DiG

Mining Amazon reviews

While there are many commercial systems to help people browse and compare products, these interfaces are typically product centric. To help users identify products that match their needs more efficiently, we instead focus on building a task centric interface and system.

Based on answers to initial questions about the situations in which they expect to use the product, the interface provides a ranked list of products that match their needs, presenting product features related to their tasks, as well as customer reviews and product specifications.

We mined Amazon product reviews for several products, including cameras, MFDs, and vacuums. We developed semi-automatic methods to extract the high-level information used by the system from the reviews and product specifications, including:

  • Identify and group product features, e.g., battery life, photo quality, screen, lens
  • Estimate and summarize the sentiment of opinions about those features
  • Identify product uses

Product ranking is based on identifying products with the most positive sentiment about features that are important for the planned product uses.

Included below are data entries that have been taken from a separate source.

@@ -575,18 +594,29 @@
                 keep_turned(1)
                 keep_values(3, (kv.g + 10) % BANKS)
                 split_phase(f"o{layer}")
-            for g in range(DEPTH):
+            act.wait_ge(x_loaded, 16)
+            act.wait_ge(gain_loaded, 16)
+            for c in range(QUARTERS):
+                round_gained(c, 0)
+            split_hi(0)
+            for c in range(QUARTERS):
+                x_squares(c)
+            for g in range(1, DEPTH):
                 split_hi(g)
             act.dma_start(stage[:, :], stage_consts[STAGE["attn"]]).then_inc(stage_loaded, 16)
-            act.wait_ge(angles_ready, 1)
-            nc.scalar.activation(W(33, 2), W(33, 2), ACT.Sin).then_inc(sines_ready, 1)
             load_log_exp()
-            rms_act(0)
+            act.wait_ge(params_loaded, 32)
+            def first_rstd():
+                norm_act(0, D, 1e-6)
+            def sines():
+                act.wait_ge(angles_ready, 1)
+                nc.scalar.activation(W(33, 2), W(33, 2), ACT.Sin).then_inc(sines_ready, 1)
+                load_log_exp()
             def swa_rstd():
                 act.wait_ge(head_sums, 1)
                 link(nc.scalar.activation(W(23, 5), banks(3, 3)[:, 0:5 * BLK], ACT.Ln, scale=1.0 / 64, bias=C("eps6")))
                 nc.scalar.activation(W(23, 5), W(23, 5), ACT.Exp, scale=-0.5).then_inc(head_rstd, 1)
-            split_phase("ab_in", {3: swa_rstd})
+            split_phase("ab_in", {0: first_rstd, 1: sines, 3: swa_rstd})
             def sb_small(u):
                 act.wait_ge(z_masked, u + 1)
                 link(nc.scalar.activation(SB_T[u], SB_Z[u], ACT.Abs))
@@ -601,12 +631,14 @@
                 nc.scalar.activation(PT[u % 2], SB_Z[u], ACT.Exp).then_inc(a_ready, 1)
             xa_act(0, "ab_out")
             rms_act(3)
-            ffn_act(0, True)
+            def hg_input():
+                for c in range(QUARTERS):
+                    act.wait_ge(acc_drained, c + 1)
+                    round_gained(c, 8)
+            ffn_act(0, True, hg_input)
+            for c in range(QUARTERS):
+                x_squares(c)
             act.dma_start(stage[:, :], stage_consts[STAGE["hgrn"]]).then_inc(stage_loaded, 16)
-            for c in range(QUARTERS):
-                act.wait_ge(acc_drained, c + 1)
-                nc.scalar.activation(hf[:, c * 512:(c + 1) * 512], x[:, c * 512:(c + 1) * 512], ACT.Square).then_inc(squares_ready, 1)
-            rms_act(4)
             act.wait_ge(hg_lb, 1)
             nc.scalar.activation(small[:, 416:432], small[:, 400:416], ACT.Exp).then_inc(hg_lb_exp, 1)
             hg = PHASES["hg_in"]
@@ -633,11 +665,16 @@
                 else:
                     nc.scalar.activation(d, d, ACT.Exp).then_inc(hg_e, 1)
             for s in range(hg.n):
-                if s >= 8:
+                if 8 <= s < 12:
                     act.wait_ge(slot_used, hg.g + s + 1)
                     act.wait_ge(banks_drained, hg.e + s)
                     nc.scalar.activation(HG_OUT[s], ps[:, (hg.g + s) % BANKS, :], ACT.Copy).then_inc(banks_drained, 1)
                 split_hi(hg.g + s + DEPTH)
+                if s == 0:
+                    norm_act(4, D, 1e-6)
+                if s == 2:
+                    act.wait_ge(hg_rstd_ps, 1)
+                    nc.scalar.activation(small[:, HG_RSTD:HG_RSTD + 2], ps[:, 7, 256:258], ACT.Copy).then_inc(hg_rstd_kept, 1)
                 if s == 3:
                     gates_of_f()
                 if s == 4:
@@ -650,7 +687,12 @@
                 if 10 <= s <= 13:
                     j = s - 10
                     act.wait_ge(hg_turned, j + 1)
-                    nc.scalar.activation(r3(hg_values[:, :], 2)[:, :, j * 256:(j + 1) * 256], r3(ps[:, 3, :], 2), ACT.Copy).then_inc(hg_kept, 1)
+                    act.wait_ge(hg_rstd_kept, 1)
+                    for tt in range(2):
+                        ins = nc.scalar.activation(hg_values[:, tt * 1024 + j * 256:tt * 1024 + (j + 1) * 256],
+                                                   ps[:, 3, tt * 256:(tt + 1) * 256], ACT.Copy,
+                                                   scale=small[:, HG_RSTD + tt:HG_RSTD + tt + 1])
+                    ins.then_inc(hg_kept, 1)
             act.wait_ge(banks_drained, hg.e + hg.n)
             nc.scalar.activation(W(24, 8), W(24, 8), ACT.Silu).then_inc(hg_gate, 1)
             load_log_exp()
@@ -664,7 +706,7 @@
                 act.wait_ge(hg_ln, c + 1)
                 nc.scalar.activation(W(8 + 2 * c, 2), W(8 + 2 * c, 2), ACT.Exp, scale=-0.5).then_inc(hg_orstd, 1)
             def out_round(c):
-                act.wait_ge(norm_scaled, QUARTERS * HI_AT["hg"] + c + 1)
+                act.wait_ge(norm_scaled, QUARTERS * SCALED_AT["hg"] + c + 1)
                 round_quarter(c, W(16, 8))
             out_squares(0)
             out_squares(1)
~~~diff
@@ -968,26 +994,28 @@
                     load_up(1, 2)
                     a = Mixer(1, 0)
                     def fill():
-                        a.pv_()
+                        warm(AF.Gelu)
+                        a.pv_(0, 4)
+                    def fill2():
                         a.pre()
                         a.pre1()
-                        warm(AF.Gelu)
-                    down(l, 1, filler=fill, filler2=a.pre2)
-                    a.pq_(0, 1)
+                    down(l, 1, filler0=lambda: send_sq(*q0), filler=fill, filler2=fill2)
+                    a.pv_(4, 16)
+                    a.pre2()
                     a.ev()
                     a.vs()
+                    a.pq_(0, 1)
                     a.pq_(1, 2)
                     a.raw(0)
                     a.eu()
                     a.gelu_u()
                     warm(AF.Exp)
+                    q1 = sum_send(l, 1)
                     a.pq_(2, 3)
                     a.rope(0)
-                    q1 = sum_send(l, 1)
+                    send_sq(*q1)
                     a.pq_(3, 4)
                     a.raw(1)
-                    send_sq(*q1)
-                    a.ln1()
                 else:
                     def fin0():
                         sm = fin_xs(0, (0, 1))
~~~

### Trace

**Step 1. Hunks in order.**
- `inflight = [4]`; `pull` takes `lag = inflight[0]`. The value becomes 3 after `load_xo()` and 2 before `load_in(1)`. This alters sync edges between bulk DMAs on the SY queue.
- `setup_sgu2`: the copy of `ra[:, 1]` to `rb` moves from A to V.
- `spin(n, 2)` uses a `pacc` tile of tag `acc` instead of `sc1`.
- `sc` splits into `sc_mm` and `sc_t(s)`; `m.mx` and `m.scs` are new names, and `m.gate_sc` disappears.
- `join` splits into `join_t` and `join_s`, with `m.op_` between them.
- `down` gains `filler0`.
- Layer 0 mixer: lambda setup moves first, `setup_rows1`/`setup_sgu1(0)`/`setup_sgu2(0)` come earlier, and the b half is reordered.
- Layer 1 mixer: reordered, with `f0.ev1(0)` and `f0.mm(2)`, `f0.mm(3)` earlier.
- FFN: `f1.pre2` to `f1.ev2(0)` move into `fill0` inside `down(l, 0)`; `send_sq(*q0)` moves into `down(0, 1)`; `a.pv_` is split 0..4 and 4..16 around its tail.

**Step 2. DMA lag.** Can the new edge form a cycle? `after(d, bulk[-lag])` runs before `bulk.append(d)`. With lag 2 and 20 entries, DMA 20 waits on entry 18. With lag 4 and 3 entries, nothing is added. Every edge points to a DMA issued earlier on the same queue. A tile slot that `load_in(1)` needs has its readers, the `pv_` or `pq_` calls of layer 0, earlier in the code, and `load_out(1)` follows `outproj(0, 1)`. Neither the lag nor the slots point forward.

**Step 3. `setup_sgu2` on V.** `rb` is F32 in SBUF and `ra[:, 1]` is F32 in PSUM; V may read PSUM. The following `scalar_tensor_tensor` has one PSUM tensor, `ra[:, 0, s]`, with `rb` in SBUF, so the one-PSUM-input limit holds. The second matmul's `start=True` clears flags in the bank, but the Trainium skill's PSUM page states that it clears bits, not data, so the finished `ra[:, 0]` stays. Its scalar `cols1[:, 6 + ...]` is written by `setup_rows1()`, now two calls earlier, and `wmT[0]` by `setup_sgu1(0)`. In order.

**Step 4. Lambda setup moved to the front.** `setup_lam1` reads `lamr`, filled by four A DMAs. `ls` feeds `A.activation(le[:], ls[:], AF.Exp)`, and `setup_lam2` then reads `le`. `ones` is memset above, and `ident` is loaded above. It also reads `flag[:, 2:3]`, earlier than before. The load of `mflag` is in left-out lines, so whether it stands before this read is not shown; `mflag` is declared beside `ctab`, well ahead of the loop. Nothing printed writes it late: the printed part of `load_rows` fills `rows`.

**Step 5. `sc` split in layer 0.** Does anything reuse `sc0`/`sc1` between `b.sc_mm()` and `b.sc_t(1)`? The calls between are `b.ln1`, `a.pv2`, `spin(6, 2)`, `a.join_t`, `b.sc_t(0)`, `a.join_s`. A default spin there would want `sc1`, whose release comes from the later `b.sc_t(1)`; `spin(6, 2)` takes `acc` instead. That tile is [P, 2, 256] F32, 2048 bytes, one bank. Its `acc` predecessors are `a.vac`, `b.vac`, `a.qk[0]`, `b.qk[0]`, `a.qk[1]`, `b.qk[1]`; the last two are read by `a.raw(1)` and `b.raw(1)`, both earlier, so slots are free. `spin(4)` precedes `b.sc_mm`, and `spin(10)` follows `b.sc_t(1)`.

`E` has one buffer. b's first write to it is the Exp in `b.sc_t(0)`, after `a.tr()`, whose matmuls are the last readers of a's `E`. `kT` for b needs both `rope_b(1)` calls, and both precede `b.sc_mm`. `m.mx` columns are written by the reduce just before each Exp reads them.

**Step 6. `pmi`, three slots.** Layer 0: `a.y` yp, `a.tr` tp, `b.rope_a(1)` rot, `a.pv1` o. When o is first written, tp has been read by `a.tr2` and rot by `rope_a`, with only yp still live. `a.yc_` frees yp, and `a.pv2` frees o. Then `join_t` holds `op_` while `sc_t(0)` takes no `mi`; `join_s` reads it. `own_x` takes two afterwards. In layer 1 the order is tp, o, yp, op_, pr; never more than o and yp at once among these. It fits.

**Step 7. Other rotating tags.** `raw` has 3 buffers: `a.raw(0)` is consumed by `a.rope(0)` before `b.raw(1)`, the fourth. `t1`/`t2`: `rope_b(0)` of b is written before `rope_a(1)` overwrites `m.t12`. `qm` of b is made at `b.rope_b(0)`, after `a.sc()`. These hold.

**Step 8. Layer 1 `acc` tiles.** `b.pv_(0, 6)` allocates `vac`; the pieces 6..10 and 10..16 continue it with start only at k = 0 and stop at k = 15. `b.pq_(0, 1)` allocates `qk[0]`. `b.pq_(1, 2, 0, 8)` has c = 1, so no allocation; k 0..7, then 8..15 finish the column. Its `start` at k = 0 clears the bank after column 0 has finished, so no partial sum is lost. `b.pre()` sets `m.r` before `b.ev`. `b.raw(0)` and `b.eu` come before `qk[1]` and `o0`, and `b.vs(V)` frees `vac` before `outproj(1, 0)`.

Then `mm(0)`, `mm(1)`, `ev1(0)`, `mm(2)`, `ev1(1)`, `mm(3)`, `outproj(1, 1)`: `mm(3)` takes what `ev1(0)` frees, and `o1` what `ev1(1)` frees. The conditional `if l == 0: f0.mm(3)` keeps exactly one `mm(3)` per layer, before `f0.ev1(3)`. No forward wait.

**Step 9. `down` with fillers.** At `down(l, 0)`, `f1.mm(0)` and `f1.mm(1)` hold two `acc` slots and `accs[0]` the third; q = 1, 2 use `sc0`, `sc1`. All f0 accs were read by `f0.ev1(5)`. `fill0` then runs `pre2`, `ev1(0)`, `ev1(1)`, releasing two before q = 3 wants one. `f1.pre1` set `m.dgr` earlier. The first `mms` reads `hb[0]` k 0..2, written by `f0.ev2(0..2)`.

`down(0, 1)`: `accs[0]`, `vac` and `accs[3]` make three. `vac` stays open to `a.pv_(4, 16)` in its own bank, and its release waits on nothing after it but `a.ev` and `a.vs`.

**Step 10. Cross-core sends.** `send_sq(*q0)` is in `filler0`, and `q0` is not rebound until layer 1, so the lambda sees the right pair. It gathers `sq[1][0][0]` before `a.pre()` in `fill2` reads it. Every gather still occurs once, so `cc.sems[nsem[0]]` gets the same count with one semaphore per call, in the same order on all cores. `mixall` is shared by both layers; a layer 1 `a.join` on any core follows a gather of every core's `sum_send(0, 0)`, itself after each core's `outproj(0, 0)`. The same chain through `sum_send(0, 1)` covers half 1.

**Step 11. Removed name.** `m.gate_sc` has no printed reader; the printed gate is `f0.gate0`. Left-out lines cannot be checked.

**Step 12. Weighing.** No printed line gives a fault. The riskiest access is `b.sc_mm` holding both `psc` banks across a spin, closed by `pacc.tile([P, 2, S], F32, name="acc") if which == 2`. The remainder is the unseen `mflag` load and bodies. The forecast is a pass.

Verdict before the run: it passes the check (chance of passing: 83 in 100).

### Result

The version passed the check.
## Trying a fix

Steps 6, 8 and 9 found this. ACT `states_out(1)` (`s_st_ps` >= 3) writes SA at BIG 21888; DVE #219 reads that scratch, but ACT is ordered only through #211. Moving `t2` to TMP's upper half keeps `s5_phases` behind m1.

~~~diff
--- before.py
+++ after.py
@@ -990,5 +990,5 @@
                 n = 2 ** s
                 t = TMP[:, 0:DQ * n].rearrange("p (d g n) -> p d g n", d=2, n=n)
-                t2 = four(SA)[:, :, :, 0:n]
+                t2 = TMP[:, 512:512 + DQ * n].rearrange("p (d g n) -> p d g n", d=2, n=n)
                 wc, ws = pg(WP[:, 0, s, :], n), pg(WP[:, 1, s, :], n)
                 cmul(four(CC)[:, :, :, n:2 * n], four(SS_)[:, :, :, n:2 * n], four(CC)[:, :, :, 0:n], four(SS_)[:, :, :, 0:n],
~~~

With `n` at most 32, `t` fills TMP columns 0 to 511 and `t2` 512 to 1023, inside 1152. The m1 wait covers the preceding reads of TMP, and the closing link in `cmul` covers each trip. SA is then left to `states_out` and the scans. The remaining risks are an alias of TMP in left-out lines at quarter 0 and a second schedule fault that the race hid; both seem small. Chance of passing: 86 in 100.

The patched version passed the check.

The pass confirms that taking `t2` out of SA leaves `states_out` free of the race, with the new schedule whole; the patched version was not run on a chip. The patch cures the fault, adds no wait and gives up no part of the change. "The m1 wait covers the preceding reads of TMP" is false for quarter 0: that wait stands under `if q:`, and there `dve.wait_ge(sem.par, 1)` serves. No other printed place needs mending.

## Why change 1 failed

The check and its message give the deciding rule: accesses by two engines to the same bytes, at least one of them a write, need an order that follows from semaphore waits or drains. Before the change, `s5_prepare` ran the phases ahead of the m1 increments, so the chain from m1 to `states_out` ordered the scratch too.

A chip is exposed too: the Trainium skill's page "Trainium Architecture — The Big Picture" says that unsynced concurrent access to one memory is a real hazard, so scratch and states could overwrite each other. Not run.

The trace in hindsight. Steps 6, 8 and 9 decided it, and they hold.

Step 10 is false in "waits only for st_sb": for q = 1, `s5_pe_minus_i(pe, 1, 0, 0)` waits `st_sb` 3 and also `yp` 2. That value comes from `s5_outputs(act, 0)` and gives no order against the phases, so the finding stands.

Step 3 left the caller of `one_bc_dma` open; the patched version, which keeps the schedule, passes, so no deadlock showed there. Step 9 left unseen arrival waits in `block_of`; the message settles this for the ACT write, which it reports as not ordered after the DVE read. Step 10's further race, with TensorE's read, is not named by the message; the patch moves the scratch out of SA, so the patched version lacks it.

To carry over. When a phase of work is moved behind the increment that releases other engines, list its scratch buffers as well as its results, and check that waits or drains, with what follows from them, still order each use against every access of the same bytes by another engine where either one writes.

User studies verified our focus on high-level features for browsing products and low-level features and specifications for comparing products.

Related Publications

2011

DiG: A task-based approach to product search

Publication Details
  • IUI 2011
  • Feb 13, 2011

Abstract

Close
While there are many commercial systems designed to help people browse and compare products, these interfaces are typically product centric. To help users more efficiently identify products that match their needs, we instead focus on building a task centric interface and system. With this approach, users initially answer questions about the types of situations in which they expect to use the product. The interface reveals the types of products that match their needs and exposes high-level product features related to the kinds of tasks in which they have expressed an interest. As users explore the interface, they can reveal how those high-level features are linked to actual product data, including customer reviews and product specifications. We developed semi-automatic methods to extract the high-level features used by the system from online product data. These methods identify and group product features, mine and summarize opinions about those features, and identify product uses. User studies verified our focus on high-level features for browsing and low-level features and specifications for comparison.